If I'm on a machine with 16-bit bytes and write 10 bytes(which all have been checked to be between 0 and 255) to the hard disk, am I going to consume 20 'standard' bytes? Assuming that the bytes of storage devices are 8-bits long.

Those are very some very good questions. And it could be (it is) even worse than that: Some machine use big endian, wereas others use small endian. Fact: That DOES cause all kinds of problems. However, you have to keep in mind the source of the problem: The hardware. No amount of abstraction layers can really change that.

C++'s, is your chance of a solution. How could you ever hope to write code on a 10 bit machine, when you are using a language that defines that byte MUST be 8 bits?

I'm not saying it's easy. I'm just saying it is a necessary evil.

----

PS: A "standard byte" is called an "octet" - defined as "8 bits"
A byte, on the other hand, is more abstractly defined as "a unit of digital information".
January 13th, 2012, 02:13 PM
Access_Denied

Re: Thoughts on C++ integer types

Quote:

Originally Posted by Bssldr

How do you write networking code when one device has 8-bit bytes and the other one has 10-bit bytes? Doesn't this cause all kinds of problems? Or do the lower layers only extract 8 bits from your 'byte'?

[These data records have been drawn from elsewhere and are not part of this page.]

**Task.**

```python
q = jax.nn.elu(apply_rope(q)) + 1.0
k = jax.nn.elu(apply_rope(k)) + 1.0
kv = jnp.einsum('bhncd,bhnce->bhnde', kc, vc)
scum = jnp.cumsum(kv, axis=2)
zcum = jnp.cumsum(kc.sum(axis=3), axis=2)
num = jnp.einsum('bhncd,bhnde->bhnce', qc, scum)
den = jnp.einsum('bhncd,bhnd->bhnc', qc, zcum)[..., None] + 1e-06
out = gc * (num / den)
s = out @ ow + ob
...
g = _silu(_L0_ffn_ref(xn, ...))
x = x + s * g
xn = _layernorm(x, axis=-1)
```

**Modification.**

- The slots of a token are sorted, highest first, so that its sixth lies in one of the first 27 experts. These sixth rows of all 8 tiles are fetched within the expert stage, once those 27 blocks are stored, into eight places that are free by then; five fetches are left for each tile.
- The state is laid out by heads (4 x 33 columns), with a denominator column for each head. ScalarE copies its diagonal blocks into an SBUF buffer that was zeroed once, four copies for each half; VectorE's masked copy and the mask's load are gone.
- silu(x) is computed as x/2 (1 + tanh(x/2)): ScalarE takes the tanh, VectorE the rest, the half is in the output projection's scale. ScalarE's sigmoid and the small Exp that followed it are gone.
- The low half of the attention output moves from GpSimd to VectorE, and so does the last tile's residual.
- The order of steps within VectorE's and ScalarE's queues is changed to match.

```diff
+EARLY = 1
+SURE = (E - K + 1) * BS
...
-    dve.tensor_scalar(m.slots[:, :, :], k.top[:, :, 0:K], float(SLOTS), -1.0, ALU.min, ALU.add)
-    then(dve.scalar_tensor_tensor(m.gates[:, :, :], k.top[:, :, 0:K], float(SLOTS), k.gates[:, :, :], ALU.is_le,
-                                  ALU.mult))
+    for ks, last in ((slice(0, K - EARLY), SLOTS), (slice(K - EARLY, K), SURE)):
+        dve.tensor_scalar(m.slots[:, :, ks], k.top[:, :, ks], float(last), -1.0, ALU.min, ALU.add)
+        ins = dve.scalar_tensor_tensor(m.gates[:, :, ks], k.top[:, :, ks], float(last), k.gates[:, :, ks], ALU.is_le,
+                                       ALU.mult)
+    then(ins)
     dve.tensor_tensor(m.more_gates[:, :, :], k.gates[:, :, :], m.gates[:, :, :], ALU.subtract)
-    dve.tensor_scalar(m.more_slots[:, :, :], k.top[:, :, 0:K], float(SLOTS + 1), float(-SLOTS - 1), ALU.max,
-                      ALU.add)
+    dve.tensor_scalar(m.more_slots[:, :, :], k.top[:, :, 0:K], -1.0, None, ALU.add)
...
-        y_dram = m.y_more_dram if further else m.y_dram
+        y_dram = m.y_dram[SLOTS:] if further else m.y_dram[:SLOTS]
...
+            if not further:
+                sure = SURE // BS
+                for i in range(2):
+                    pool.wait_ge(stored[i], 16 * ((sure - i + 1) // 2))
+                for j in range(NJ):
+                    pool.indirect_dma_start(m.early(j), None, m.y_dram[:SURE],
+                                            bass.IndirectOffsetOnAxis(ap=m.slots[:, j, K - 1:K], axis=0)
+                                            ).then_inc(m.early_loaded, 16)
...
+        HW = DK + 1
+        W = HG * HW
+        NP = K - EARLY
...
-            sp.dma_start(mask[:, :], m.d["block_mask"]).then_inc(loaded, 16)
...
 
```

If I'm on a machine with 16-bit bytes and write 10 bytes(which all have been checked to be between 0 and 255) to the hard disk, am I going to consume 20 'standard' bytes? Assuming that the bytes of storage devices are 8-bits long.

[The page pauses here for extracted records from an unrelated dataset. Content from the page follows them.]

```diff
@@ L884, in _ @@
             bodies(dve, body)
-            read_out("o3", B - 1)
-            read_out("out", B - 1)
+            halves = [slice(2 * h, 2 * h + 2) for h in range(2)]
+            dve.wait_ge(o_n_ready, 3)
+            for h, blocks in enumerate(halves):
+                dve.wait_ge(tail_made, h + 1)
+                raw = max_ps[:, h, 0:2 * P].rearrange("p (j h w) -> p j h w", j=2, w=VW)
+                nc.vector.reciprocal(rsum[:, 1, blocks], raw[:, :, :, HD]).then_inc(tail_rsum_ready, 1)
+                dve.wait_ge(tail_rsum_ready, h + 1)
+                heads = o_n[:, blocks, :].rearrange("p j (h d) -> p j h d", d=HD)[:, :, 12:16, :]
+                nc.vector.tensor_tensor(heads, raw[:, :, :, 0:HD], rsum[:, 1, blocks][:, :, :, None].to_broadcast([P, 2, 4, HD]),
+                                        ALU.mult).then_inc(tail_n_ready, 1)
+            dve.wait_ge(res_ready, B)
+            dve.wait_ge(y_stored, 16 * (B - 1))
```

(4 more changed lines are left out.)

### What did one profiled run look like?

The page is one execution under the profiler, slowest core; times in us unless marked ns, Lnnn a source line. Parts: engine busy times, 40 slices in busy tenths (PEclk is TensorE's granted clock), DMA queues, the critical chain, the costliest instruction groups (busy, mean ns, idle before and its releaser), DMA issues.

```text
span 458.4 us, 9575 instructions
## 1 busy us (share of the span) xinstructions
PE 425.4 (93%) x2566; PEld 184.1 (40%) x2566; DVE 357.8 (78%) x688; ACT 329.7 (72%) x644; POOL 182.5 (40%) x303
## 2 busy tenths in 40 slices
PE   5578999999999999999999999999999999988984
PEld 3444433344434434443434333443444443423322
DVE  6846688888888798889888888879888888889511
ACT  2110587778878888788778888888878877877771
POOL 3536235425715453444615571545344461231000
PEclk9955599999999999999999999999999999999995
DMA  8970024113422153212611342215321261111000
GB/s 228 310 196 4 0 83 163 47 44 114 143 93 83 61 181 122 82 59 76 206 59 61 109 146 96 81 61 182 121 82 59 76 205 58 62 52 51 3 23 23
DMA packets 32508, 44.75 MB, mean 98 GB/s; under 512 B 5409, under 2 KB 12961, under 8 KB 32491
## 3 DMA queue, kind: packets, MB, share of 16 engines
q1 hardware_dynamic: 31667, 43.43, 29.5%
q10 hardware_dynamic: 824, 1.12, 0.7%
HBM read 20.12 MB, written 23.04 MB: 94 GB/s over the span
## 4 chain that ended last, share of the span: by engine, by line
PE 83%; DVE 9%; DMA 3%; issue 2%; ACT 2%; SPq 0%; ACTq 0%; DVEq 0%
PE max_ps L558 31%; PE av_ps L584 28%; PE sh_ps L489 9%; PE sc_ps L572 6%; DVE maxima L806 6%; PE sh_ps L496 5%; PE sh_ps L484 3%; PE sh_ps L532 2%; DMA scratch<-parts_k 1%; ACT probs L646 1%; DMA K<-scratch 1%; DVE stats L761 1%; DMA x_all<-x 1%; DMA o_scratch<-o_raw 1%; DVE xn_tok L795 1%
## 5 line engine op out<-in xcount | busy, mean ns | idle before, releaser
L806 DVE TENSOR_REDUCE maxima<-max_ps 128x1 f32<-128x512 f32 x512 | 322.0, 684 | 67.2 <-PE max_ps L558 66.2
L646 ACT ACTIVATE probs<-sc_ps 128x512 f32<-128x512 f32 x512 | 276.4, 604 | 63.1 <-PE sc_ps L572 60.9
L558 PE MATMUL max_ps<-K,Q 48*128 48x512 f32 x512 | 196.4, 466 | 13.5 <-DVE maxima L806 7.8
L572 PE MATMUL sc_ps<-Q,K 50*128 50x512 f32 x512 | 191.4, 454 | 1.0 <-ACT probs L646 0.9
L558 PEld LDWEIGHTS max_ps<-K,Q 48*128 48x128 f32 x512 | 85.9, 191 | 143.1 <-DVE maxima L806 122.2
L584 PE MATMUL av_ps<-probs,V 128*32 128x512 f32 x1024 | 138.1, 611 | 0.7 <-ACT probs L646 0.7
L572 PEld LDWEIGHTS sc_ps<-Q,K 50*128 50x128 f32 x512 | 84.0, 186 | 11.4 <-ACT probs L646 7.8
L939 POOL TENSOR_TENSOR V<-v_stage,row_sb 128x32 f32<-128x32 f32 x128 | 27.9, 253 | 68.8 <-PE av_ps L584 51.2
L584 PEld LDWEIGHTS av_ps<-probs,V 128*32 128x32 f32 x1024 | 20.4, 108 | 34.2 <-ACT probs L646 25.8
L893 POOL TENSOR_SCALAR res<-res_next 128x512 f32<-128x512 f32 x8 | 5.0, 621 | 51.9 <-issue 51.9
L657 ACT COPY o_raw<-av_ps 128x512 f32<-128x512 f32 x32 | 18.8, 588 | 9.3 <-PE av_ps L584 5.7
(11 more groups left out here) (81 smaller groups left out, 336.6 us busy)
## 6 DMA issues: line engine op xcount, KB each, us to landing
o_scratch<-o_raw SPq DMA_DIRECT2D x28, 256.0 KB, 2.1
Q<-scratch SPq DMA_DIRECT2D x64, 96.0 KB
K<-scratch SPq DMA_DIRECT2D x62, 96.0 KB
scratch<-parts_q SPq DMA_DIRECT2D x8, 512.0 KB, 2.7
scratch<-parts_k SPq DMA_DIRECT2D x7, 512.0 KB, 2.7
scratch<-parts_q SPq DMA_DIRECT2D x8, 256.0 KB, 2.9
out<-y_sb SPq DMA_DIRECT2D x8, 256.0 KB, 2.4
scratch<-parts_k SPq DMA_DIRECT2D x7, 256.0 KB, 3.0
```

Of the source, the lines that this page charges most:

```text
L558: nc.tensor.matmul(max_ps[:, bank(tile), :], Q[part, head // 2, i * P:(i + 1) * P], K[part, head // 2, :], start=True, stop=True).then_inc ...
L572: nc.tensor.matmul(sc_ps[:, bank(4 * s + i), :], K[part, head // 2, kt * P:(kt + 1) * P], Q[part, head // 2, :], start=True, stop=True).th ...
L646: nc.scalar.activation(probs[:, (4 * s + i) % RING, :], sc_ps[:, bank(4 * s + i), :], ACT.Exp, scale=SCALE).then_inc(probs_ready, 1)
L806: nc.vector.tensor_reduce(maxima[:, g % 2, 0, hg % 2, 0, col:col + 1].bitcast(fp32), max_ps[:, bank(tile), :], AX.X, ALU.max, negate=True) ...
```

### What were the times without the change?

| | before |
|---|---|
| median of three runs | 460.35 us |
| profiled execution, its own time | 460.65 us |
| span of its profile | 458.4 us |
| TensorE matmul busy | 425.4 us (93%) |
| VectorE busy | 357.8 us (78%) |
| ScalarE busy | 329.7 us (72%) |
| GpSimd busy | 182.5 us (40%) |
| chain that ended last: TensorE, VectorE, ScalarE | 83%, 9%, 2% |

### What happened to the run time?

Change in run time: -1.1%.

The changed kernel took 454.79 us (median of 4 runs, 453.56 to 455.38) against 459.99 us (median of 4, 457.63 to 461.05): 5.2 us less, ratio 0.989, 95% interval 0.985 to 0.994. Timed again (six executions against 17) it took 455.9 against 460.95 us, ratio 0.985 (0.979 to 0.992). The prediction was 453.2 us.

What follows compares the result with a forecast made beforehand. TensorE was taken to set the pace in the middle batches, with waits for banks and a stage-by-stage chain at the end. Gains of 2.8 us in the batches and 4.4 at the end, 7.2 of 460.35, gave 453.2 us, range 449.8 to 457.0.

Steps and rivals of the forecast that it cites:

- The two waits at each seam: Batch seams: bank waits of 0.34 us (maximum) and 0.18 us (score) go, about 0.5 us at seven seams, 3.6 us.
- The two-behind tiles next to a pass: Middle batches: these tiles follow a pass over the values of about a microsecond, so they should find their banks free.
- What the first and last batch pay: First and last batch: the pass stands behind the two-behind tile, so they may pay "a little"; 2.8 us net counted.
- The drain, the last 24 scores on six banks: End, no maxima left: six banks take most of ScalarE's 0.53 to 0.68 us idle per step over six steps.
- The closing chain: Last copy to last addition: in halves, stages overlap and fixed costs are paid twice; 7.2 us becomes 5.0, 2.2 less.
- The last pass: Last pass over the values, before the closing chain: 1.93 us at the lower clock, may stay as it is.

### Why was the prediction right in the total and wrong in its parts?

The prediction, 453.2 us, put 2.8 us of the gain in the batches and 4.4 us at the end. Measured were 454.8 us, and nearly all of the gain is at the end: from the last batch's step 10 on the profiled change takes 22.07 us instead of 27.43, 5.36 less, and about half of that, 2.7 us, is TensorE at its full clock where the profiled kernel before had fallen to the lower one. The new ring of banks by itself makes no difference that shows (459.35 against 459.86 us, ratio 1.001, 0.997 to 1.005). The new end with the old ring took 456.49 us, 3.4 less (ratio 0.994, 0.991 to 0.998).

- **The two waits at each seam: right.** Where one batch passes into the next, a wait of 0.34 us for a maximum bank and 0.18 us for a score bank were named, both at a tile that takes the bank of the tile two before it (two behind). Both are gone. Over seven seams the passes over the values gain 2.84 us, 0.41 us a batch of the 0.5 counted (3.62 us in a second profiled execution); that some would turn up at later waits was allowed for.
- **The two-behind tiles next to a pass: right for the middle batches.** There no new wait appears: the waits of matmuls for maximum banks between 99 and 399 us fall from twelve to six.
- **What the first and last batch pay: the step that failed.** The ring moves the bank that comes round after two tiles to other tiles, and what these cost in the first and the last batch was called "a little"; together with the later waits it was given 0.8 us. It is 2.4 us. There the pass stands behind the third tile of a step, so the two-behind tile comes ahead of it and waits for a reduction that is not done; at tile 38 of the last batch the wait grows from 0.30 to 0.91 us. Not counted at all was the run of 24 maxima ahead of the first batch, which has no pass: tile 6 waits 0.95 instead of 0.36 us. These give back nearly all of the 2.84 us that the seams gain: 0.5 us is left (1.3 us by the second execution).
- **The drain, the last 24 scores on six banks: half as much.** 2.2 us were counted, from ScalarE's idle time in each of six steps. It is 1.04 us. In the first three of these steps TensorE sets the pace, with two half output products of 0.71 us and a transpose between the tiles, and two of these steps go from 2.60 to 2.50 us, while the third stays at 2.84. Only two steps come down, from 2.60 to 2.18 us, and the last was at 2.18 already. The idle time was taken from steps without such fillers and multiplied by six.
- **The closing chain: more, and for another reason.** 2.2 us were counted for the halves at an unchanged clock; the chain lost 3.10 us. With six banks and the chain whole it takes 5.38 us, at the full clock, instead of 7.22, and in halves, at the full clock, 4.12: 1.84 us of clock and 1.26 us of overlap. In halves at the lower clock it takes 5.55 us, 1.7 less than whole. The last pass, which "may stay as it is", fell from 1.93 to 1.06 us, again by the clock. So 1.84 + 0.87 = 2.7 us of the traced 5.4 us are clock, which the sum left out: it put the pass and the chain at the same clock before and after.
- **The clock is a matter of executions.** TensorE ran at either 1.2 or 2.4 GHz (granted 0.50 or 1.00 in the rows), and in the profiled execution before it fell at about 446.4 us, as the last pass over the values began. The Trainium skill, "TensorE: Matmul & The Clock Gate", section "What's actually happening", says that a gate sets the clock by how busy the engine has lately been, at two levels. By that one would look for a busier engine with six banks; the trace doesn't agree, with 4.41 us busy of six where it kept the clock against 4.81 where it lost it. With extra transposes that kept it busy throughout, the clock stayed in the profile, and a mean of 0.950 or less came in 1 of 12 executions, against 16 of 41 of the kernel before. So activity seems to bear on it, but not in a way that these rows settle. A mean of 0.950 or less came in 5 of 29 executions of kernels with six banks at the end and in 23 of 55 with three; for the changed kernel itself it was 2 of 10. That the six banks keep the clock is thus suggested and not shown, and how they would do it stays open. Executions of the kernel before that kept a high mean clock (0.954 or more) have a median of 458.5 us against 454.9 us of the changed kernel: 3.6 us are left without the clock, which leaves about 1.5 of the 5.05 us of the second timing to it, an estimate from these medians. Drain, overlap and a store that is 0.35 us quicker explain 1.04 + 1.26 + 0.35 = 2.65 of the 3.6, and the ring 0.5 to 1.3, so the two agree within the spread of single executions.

This is indeed a problem, one that's usually solved by the networking libraries. For instance, when programming with Unix sockets, there are functions to convert numbers to a standard network format, and then functions to convert it back to machine specific format. This way, a 10 bit byte little endian machine can communicate with an 8 bit byte big endian machine, and neither will ever be aware of the difference.

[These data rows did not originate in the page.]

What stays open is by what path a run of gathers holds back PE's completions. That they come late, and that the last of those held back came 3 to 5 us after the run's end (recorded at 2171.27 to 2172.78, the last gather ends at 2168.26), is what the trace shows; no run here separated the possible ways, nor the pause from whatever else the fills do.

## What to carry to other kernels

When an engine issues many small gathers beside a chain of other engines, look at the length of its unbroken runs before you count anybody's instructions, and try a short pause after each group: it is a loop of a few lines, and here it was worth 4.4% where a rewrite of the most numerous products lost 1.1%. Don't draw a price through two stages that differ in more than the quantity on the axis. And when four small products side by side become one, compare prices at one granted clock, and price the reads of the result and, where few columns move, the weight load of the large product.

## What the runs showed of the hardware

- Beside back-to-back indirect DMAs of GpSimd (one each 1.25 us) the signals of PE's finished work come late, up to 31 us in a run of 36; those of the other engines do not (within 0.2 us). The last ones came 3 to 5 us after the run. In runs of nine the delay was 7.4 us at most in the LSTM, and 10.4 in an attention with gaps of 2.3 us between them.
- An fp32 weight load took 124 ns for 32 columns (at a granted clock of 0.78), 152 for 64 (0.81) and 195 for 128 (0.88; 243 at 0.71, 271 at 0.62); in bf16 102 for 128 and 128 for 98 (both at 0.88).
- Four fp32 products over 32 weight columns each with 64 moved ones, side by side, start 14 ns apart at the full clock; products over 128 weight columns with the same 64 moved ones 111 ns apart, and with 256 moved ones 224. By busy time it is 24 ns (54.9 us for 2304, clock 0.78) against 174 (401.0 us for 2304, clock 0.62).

But a lot of this stuff isn't really THAT big of a deal today. If you're running Windows, 99% chance you're running an x86 processor with 8-bit bytes and a 32-bit processor (or a 64-bit processor that's compatible with 32-bit).
January 16th, 2012, 07:53 AM
ahoodin

Re: Thoughts on C++ integer types

99% if your in the states or an english speaking nation. otherwise you will need unicode/multibyte chars.

Quote:

Originally Posted by Access_Denied

This is indeed a problem, one that's usually solved by the networking libraries. For instance, when programming with Unix sockets, there are functions to convert numbers to a standard network format, and then functions to convert it back to machine specific format. This way, a 10 bit byte little endian machine can communicate with an 8 bit byte big endian machine, and neither will ever be aware of the difference.

But a lot of this stuff isn't really THAT big of a deal today. If you're running Windows, 99% chance you're running an x86 processor with 8-bit bytes and a 32-bit processor (or a 64-bit processor that's compatible with 32-bit).
January 16th, 2012, 07:54 AM
ahoodin

Re: Thoughts on C++ integer types

Seems like you might be turning the corner from this stance.

Quote:

Originally Posted by Bssldr

Think of a situation like this: you need to use an 8 byte integer and if it's smaller your code doesn't work as expected. I'd rather see the compiler tell me that the target system doesn't support an 8 byte integer than have a smaller one that makes my program function incorrectly.

To overcome the problem of the target architecture not having a type of required size the compiler could output code that emulates the type by using multiple smaller types.

What do you think how long this kind of thing can continue without introducing new types? One day there'll be 512 bit processors - this means that there'll be additional types of sizes 128, 256, 512 bits. Where are you going to put them? Are you just going to take the current int, long, long long and say their sizes are 128, 256, 512 bits? How are people going to use 32 and 64 bit types then? C++ should have fixed size types and new types should be introduced as the processors evolve.